Content starts
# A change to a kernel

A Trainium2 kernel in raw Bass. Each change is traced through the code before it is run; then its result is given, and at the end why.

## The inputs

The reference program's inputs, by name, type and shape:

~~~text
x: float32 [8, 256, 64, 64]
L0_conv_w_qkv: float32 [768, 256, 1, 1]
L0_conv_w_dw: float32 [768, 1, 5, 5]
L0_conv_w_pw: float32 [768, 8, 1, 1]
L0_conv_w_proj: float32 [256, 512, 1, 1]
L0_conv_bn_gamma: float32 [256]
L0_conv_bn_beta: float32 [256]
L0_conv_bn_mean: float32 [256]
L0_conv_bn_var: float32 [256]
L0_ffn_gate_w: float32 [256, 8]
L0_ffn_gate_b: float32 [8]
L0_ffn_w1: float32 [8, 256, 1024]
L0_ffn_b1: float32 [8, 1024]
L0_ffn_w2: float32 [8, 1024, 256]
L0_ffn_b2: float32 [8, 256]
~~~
Content ends
**TASK DIRECTIONS**
What are the lines above that hold the string "change"? Copy them.

**RESPONSE TO THIS TASK**
# A change to a kernel
A Trainium2 kernel in raw Bass. Each change is traced through the code before it is run; then its result is given, and at the end why.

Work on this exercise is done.